The **X**-**R** ay **D** iffraction **SIMULATOR** package defines polycrystals as a mesh of tetrahedral single crystals
and simulates diffraction as collected by a 2D discretized detector array while the sample is rocked
around an arbitrary rotation axis. The full journal paper associated to the release of this code can be found here:

*xrd_simulator: 3D X-ray diffraction simulation software supporting 3D polycrystalline microstructure morphology descriptions
Henningsson, A. & Hall, S. A. (2023). J. Appl. Cryst. 56, 282-292.*
`https://doi.org/10.1107/S1600576722011001`_

``xrd_simulator`` was originally developed with the hope to answer questions about measurement optimization in
scanning x-ray diffraction experiments. However, ``xrd_simulator`` can simulate a wide range of experimental
diffraction setups. The essential idea is that the sample and beam topology can be arbitrarily specified,
and their interaction simulated as the sample is rocked. This means that standard "non-powder" experiments
such as `scanning-3dxrd`_ and full-field `3dxrd`_ (or HEDM if you like) can be simulated as well as more advanced
measurement sequences such as helical scans for instance. It is also possible to simulate `powder like`_
scenarios using orientation density functions as input.

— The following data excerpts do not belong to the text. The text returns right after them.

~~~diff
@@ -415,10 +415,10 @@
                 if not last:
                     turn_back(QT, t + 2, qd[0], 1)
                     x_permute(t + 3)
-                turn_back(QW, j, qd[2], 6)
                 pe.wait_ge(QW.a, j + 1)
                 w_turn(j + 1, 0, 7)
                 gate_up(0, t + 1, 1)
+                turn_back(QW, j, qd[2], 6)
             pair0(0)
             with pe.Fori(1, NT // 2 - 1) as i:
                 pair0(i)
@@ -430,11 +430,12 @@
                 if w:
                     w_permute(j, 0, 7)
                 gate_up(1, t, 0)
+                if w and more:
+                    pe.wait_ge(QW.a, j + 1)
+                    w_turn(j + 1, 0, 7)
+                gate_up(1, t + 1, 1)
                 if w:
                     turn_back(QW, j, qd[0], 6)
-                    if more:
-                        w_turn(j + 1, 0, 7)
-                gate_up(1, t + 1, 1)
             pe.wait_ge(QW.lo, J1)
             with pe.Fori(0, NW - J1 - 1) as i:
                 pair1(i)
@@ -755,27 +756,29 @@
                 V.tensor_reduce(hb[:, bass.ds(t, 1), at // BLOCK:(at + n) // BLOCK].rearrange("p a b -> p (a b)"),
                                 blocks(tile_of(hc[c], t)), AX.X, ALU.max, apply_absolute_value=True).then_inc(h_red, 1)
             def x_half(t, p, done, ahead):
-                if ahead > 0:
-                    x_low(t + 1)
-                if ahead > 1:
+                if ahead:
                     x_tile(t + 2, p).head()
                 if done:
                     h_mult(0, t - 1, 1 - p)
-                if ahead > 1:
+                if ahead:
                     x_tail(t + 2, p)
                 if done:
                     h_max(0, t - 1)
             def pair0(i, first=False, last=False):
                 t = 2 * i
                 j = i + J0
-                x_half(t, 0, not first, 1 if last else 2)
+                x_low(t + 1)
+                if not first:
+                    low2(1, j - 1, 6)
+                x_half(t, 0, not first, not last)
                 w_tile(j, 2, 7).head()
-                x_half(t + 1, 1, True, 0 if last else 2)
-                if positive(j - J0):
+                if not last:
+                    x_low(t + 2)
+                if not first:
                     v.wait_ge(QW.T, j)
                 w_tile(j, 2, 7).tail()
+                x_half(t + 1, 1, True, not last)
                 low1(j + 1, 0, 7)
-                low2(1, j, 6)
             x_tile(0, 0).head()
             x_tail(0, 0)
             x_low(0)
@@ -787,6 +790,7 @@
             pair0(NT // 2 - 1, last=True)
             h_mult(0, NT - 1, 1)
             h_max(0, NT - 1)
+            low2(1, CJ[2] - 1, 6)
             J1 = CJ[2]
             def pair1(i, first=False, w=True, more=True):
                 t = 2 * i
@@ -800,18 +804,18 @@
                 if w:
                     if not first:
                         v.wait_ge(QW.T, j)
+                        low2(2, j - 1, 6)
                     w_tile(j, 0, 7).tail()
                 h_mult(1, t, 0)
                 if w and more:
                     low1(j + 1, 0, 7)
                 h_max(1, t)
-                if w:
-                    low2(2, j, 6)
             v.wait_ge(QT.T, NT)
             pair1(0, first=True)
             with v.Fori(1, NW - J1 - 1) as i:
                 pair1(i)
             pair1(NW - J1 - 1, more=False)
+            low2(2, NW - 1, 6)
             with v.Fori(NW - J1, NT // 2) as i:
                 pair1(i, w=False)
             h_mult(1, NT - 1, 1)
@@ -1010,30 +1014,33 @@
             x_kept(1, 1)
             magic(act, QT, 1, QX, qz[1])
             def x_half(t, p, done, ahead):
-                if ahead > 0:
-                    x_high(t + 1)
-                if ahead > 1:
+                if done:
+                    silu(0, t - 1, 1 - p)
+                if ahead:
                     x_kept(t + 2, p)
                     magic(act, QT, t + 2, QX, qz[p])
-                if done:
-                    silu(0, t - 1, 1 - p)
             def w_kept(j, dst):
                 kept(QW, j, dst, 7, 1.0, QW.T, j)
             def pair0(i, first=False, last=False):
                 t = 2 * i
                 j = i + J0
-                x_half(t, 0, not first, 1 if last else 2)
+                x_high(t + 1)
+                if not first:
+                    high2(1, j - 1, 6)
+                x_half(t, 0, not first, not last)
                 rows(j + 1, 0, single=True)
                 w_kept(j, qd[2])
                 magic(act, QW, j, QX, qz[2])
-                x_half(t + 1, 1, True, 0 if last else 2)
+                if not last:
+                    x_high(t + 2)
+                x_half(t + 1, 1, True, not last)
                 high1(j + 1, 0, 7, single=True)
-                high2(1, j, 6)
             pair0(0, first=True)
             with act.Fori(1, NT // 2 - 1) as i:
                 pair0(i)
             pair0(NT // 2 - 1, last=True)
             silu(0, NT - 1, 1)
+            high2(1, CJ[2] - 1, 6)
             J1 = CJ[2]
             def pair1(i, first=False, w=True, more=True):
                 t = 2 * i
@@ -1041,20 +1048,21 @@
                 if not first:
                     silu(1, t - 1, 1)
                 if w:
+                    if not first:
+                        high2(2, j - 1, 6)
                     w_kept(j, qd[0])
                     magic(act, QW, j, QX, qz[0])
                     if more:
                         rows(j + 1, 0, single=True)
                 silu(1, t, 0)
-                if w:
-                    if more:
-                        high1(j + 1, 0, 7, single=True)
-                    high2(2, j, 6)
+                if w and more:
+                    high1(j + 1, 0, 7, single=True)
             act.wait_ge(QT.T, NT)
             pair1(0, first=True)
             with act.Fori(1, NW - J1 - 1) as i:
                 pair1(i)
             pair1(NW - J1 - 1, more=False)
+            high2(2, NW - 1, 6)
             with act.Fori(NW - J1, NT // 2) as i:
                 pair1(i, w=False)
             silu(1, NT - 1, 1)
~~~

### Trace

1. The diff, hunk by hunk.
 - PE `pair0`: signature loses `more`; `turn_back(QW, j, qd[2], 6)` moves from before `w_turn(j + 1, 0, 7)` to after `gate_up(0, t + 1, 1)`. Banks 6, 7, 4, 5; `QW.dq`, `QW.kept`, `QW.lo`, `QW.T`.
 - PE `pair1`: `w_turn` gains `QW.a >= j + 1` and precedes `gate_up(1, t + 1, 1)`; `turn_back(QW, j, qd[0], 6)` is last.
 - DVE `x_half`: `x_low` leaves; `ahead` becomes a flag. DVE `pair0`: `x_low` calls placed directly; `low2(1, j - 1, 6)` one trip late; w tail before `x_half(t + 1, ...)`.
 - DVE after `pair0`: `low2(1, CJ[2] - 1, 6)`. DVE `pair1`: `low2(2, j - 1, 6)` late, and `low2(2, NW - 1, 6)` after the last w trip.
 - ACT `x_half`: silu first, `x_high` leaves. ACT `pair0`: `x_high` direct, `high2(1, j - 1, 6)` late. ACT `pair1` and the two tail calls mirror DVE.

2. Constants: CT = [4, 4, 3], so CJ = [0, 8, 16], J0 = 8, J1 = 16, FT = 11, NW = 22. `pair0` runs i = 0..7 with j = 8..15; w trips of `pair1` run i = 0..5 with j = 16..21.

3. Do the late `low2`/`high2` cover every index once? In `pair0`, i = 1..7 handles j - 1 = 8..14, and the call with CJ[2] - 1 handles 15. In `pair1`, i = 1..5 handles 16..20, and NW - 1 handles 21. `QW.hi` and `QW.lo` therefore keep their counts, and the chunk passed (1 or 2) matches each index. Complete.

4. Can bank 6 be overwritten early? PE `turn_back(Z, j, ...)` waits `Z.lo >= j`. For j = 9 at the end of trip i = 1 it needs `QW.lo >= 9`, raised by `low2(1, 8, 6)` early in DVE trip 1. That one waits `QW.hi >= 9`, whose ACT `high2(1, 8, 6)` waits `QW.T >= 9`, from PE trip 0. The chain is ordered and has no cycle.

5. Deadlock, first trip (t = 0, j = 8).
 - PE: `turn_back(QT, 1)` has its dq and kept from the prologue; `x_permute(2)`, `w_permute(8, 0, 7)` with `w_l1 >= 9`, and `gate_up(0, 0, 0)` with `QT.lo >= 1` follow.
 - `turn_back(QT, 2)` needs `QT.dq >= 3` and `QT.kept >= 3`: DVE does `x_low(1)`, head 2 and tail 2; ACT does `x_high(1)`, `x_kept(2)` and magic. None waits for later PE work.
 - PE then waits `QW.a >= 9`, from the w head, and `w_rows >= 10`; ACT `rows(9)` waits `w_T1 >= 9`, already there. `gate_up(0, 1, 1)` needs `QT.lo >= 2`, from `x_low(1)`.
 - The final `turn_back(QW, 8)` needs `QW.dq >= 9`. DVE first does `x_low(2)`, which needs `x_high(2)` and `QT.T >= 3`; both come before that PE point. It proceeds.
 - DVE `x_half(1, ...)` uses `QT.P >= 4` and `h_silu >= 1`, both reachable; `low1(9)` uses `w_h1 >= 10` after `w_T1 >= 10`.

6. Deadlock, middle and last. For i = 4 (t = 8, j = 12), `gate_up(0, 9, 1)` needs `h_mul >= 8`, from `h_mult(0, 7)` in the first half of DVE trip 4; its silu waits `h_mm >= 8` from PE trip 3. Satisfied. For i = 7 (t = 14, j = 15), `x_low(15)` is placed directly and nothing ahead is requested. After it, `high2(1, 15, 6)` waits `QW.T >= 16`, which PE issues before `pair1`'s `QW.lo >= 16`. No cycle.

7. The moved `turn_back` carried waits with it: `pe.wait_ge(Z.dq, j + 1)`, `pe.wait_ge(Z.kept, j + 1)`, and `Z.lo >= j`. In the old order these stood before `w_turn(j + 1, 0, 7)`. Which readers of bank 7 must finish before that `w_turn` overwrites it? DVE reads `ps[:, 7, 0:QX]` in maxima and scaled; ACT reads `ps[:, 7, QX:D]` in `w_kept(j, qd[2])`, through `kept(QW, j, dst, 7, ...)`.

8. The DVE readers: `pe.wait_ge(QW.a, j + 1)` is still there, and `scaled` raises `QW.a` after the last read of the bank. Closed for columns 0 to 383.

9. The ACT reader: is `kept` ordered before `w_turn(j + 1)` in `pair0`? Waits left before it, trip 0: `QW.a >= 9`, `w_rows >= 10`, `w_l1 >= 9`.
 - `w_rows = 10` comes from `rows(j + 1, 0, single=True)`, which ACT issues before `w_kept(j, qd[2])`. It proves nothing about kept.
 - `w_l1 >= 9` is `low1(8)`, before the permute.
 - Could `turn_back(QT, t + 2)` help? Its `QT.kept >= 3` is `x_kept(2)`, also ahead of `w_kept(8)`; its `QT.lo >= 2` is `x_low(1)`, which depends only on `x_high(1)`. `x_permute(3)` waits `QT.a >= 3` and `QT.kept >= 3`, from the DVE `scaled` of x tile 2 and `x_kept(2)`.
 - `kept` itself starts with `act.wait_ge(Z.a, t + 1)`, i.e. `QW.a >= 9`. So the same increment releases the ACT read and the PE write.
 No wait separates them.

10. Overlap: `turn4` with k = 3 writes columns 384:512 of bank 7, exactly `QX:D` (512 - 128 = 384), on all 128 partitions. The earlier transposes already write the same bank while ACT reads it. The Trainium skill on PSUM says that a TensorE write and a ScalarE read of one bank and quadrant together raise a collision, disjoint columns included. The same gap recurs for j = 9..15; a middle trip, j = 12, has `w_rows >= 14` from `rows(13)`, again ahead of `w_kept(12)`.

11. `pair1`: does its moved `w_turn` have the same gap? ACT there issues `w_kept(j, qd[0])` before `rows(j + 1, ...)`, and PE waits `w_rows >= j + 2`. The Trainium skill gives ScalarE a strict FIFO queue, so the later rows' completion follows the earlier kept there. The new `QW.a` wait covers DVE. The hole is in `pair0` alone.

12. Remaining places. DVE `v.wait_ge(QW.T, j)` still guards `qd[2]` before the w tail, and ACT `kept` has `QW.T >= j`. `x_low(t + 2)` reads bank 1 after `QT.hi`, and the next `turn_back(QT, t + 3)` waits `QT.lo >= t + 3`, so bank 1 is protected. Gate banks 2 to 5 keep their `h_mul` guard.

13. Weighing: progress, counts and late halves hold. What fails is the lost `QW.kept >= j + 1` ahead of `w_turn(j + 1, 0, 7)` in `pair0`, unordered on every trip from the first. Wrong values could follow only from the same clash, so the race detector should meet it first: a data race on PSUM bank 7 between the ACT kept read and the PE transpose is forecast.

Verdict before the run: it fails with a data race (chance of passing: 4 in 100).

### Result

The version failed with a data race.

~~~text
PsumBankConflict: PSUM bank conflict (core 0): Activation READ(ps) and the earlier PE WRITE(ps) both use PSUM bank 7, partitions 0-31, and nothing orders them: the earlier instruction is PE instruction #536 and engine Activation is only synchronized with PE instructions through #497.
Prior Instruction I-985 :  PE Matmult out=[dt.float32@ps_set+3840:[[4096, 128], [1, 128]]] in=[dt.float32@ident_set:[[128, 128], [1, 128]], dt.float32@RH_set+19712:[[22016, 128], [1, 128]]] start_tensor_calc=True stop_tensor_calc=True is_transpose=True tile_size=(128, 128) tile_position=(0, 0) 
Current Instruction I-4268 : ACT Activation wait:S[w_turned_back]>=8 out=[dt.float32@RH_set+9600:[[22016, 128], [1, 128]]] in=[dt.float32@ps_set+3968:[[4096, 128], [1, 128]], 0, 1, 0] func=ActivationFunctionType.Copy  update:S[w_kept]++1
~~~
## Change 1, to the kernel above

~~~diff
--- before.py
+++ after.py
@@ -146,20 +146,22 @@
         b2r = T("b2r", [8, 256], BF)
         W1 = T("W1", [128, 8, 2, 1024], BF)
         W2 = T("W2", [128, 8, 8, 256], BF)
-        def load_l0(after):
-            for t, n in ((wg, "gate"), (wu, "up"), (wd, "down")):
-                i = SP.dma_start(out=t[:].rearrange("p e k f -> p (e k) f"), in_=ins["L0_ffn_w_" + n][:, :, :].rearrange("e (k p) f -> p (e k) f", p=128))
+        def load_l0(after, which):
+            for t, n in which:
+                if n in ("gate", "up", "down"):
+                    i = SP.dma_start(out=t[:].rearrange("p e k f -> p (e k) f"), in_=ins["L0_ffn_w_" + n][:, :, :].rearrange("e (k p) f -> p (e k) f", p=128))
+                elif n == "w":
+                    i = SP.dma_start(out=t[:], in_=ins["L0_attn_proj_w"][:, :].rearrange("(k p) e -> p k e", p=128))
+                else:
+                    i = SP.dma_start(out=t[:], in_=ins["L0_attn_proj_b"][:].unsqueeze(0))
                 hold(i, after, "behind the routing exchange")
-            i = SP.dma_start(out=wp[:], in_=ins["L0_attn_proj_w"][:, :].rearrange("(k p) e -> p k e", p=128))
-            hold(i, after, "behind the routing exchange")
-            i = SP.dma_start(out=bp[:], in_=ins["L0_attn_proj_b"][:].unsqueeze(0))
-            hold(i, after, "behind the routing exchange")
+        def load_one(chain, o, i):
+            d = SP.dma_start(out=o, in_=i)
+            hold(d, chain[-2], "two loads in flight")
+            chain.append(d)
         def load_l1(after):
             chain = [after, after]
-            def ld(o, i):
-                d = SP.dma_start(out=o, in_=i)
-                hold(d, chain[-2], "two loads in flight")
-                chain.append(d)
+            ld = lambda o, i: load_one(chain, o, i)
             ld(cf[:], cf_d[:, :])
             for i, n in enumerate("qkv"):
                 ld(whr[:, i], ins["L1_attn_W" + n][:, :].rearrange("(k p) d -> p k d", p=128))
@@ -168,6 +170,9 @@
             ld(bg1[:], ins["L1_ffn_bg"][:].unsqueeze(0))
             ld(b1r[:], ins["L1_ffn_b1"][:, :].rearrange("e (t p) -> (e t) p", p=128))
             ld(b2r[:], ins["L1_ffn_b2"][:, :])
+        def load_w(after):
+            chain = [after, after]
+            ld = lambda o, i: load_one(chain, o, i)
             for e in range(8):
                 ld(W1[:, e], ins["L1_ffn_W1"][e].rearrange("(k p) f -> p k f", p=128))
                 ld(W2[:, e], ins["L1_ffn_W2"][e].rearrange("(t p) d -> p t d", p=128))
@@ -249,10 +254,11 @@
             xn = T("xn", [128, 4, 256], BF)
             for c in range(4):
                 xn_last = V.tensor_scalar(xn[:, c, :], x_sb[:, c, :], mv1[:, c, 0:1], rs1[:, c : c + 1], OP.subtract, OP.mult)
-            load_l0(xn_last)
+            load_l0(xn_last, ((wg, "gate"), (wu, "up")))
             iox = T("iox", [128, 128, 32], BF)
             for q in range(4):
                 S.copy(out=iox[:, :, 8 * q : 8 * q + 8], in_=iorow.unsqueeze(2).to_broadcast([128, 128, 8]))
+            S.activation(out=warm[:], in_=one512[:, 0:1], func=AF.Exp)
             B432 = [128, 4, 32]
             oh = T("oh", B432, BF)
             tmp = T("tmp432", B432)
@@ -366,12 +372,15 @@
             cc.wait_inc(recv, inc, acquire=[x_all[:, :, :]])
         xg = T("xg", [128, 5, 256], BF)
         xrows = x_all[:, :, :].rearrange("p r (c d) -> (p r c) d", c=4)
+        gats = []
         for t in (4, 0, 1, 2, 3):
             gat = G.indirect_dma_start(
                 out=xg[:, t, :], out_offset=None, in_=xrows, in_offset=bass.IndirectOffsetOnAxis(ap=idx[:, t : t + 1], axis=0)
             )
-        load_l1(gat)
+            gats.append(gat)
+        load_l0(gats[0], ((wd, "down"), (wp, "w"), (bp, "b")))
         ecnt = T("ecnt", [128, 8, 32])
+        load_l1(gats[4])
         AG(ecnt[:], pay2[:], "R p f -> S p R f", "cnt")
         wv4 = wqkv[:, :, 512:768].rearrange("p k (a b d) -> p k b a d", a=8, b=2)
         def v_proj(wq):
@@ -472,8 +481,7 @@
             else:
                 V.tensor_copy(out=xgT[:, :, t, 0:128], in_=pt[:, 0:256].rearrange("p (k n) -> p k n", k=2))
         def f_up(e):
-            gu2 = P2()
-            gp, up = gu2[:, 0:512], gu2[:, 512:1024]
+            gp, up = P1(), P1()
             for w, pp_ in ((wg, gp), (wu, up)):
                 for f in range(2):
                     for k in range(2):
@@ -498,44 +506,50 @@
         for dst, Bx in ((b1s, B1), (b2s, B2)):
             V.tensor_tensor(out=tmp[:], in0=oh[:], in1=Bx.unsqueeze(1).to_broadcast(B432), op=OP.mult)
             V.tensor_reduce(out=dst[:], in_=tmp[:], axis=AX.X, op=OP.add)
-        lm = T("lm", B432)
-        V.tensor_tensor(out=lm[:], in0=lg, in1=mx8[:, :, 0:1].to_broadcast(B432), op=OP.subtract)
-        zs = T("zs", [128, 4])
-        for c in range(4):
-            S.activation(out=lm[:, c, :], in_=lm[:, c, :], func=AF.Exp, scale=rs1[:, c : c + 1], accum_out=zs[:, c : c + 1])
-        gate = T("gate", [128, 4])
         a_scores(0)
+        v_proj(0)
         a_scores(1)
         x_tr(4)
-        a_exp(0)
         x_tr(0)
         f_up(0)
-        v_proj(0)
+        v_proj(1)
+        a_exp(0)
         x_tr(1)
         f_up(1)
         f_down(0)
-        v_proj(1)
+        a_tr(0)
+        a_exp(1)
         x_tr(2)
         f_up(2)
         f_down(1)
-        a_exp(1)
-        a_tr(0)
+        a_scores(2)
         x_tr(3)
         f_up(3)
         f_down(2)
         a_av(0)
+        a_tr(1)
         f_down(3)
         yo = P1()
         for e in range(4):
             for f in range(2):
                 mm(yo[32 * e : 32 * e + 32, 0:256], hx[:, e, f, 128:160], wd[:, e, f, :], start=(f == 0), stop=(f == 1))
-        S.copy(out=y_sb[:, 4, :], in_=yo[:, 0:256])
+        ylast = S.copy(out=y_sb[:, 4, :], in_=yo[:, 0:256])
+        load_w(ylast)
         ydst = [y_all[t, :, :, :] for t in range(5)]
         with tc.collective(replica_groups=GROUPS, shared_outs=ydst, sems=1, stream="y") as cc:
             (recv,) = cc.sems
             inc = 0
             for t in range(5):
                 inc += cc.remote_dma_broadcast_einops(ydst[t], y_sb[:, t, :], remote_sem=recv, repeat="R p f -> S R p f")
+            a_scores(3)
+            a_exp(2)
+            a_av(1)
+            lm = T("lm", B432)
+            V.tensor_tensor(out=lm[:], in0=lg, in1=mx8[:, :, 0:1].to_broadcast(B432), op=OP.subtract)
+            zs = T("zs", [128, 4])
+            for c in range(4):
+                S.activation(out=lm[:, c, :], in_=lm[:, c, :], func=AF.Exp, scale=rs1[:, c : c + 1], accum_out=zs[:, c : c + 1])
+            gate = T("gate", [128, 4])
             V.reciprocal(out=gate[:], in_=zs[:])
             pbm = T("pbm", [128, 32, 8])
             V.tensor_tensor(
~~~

===================================================================================================
Introduction
===================================================================================================
Before reading all the boring documentation (`which is hosted here`_) let's dive into some end to end
examples to get us started on a good flavour.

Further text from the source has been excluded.